All of that said, I would actually avoid contentActivity and contentActivity in general. I would recommend that you have:

The idea is that this represent all the work they did on that content. By not spreading this around, you can apply a lot more logic at that point. It also gives you the chance to handle this issue in a better manner. Instead of walking up and down the graph, you can mark the ContactContent as completed and then mark the next content that is opened up as a result.

This is most relevant since you are putting a lot of logic into those queries, and I don't think that is advisable. Better to move that to your own actions and then respond to that instead. For example, you'll have scenarios where "open that course for this user" or something like that based on special conditions. And re-indexing the whole thing because of that is really expensive.

jhancock4d commented 3 years ago

So if I have ContactContent the issue is that it would then look like this:

{
   contentId: "",
   contactId: "",
   percentComplete: 12,
   passed: true/false,
   questions: [
       questionref: {
          current: answer,
          log: [
             answer,
             answer,
             answer
          ]
       }
   ]
}

So the time series for answers is then on a question inside of the questions.

And the Document load becomes much more complex, because the questions are stored on the content, as well.
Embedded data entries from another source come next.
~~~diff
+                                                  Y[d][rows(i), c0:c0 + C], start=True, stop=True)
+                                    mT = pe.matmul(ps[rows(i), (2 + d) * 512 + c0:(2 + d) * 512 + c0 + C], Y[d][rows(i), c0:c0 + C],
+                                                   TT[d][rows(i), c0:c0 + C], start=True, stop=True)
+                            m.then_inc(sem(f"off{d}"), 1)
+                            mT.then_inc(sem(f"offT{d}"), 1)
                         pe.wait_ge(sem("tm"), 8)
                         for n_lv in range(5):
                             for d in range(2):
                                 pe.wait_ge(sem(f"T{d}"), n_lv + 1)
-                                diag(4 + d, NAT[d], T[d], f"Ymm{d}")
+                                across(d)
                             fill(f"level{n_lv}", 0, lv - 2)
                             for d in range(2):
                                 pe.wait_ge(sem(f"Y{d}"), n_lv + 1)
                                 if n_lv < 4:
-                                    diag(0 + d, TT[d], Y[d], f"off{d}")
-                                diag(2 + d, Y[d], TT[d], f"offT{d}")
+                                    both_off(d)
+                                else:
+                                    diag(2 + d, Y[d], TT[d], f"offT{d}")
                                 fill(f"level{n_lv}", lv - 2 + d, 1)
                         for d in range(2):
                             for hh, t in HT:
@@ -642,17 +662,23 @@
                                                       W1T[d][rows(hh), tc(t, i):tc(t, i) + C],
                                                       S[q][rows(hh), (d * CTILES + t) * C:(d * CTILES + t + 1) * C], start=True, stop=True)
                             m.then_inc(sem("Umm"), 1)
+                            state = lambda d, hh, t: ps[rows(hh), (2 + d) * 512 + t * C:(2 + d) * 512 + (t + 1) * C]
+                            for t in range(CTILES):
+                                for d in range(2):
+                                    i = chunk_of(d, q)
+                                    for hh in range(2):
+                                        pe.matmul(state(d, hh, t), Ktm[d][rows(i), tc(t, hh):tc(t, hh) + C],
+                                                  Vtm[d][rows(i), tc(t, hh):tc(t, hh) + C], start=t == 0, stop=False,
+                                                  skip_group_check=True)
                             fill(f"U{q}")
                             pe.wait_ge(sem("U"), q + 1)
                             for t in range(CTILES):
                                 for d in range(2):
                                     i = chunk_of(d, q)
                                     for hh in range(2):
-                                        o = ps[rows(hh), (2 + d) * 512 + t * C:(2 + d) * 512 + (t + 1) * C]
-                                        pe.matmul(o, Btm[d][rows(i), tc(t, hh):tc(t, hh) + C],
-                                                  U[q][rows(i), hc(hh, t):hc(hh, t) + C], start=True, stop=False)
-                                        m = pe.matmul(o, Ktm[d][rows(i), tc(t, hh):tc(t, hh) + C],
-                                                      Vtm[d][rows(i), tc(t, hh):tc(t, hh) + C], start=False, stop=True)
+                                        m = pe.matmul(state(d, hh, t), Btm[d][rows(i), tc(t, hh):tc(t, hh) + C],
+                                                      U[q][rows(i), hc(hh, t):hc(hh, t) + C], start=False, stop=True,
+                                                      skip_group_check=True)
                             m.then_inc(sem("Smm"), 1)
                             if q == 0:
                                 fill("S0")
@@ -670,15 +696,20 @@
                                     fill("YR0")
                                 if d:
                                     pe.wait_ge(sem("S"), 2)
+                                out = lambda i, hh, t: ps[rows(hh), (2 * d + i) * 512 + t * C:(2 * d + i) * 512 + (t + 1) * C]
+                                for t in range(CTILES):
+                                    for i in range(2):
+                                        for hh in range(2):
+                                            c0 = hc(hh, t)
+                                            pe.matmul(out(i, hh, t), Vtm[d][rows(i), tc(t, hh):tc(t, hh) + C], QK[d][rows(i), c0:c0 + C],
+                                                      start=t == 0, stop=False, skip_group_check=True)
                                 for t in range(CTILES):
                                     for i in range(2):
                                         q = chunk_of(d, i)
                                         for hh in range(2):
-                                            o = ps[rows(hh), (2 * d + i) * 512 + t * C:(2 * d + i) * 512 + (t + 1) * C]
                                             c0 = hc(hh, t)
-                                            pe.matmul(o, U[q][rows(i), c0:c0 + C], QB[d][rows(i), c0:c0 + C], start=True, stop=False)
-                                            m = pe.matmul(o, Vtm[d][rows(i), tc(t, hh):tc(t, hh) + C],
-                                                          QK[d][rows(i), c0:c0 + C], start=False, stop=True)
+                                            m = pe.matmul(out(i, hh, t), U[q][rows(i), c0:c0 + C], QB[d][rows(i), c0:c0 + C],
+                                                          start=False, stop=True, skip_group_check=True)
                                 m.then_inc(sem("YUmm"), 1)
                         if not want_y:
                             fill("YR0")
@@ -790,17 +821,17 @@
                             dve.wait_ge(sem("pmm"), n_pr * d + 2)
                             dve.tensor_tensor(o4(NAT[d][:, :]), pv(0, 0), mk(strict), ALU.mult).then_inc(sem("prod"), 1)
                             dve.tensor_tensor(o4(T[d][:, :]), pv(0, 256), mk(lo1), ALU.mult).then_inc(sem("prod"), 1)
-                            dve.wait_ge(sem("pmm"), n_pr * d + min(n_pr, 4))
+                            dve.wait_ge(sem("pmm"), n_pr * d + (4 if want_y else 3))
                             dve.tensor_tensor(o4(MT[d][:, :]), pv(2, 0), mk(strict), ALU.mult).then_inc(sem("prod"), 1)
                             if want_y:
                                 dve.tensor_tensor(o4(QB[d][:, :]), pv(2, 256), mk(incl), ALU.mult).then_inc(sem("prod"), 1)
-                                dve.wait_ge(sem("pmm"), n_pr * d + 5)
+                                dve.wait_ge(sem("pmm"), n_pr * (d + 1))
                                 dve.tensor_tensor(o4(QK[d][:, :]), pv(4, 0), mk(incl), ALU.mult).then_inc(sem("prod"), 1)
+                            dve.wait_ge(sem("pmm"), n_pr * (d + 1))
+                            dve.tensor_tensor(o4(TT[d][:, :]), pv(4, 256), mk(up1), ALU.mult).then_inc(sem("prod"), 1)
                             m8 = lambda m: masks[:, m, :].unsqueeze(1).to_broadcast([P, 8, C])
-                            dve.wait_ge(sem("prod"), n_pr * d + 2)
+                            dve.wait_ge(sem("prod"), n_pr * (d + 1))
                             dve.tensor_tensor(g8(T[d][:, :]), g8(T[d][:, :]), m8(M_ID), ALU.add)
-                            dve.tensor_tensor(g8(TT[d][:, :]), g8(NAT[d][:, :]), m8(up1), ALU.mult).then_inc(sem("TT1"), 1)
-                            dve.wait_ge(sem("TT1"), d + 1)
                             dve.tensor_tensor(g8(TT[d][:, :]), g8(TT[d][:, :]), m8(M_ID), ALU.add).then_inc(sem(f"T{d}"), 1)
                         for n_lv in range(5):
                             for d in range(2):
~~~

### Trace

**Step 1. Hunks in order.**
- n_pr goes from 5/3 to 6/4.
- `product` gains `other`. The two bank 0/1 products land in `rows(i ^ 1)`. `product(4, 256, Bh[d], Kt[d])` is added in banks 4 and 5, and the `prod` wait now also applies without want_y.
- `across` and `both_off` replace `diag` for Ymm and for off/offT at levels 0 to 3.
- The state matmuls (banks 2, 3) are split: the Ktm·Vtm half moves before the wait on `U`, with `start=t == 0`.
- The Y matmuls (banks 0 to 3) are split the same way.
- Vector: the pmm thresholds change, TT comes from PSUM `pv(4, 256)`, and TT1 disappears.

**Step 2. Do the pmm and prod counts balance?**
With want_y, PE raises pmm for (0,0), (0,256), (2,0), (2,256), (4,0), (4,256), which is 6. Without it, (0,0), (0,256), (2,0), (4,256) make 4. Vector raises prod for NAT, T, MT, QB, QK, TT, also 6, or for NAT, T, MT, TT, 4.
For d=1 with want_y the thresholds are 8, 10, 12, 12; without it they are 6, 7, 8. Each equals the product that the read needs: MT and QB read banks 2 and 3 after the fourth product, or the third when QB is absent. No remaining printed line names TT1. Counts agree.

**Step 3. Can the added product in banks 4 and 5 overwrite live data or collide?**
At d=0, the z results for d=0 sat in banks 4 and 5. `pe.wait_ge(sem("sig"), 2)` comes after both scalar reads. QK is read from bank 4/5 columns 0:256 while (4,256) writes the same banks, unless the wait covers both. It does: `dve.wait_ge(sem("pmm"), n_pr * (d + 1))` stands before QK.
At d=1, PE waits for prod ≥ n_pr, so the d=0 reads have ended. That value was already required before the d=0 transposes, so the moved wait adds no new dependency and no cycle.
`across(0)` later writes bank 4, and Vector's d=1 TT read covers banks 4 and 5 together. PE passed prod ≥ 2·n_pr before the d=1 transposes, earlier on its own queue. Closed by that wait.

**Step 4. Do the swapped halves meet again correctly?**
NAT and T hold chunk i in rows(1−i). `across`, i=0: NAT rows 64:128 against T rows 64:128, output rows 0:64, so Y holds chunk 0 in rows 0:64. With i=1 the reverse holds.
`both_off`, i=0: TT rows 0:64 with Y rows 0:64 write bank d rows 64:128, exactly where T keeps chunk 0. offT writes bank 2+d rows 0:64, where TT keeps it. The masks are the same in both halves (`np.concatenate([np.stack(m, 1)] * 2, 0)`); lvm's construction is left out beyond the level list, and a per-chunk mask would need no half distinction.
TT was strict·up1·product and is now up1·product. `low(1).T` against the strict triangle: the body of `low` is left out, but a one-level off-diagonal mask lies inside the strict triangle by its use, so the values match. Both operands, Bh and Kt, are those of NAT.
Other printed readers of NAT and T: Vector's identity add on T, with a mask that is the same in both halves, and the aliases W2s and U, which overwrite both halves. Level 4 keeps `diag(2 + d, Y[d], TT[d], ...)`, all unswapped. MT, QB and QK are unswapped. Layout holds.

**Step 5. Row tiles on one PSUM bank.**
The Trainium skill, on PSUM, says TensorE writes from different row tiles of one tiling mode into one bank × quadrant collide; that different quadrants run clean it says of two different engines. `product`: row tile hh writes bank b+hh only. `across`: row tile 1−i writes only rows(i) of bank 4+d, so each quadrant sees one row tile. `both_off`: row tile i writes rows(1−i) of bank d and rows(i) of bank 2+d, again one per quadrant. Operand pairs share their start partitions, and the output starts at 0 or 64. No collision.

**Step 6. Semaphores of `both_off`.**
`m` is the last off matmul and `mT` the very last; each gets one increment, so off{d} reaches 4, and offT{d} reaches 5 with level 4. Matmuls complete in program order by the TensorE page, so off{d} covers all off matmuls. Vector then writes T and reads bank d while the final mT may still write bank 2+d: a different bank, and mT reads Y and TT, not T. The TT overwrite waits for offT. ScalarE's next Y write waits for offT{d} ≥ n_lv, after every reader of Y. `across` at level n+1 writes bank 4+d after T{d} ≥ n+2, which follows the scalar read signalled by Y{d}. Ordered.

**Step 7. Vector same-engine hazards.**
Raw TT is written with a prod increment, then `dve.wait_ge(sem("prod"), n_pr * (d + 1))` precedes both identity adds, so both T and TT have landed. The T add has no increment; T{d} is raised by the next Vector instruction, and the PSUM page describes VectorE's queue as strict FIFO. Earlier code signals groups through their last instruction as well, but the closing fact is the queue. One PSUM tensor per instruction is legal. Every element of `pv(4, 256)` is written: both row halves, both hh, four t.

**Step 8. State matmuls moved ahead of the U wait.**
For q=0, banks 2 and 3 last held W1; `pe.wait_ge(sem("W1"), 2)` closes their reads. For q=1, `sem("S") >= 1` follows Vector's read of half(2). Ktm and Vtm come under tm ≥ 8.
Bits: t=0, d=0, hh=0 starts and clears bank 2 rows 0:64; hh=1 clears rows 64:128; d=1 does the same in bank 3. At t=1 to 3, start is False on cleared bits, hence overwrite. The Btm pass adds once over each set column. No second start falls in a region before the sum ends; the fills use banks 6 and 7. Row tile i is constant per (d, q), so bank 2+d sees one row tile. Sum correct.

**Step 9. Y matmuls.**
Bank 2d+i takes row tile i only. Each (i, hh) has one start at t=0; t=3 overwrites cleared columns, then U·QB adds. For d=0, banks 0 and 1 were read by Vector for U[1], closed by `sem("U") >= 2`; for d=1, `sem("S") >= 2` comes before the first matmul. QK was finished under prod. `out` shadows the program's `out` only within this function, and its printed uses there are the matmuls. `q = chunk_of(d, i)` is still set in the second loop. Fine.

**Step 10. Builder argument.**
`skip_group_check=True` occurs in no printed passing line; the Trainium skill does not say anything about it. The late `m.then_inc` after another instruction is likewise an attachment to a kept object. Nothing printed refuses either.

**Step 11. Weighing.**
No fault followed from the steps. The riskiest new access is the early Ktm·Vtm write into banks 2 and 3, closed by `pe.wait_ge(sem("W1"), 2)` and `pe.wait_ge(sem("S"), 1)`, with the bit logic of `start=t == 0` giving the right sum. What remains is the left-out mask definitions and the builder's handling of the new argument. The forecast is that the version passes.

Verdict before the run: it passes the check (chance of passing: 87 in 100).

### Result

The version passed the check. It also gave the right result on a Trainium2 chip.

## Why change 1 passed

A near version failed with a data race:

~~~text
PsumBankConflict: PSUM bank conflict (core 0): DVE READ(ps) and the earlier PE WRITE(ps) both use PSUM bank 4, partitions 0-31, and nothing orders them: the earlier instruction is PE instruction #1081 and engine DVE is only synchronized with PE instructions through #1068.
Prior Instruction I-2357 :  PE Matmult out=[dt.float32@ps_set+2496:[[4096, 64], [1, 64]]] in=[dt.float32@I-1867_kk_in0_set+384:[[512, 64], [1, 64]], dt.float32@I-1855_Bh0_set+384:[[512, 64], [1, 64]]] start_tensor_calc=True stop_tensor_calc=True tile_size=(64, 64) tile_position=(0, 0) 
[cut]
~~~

Is this what you would expect to see? The issue to me still seems to be that I need at least MinimumCorrectAnswers number of questions in the ContactContent document to be correct, and every time I try and do a count(a => a.Credit = 100) it tells me I can't compute in a where.

Using the above I wrote this which does it all in a single query nicely I thought...

                var results = await DbSession.Query<Content>()
                    .Select(c => new
                    {
                        Content = c,
                        DependsOn = c.DependsOn.Select(q => new
                        {
                            Content = q,
                            Activity = RavenQuery.Load<ContactContent>(
                                string.Format(ContactContent.ID_TEMPLATE, Identity.Id, q.Id)
                            )
                        }),
                        Activity = RavenQuery.Load<ContactContent>(
                                string.Format(ContactContent.ID_TEMPLATE, Identity.Id, c.Id)
                            )
                    })
                    .Where(c => c.Activity.CorrectAnswers < c.Content.CorrectAnswersRequired &&
                        (!c.DependsOn.Any() || c.DependsOn.All(a => a.Activity != null && a.Activity.CorrectAnswers >= a.Content.CorrectAnswersRequired)))
                    .Select(c => c.Content)
                    .ProjectTo<ContentRefDto>(Mapper.ConfigurationProvider)
                    .Take(10)
                    .ToArrayAsync();

But then I get the following:

Where clauses containing a Binary Expression between two fields are not supported. All Binary Expressions inside a Where clause should be between a field and a constant value. Convert(c.Activity.CorrectAnswers, Nullable1)andc.Content.CorrectAnswersRequiredare both fields, so cannot convert (Convert(c.Activity.CorrectAnswers, Nullable1) < c.Content.CorrectAnswersRequired) to a proper query.

Isn't this type of comparison pretty common? (Also apparently .All() isn't supported either which is required for this to work)

ayende commented 3 years ago

Yes, something like this. You can then define an index that would determine whatever there are sufficient correct answers, or just have a SufficentCorrectAnswers in the document directly.

ayende commented 3 years ago

In general, RavenDB favors doing the work in indexing time, rather than at query time. That also means that many business decisions should be outside the database entirely.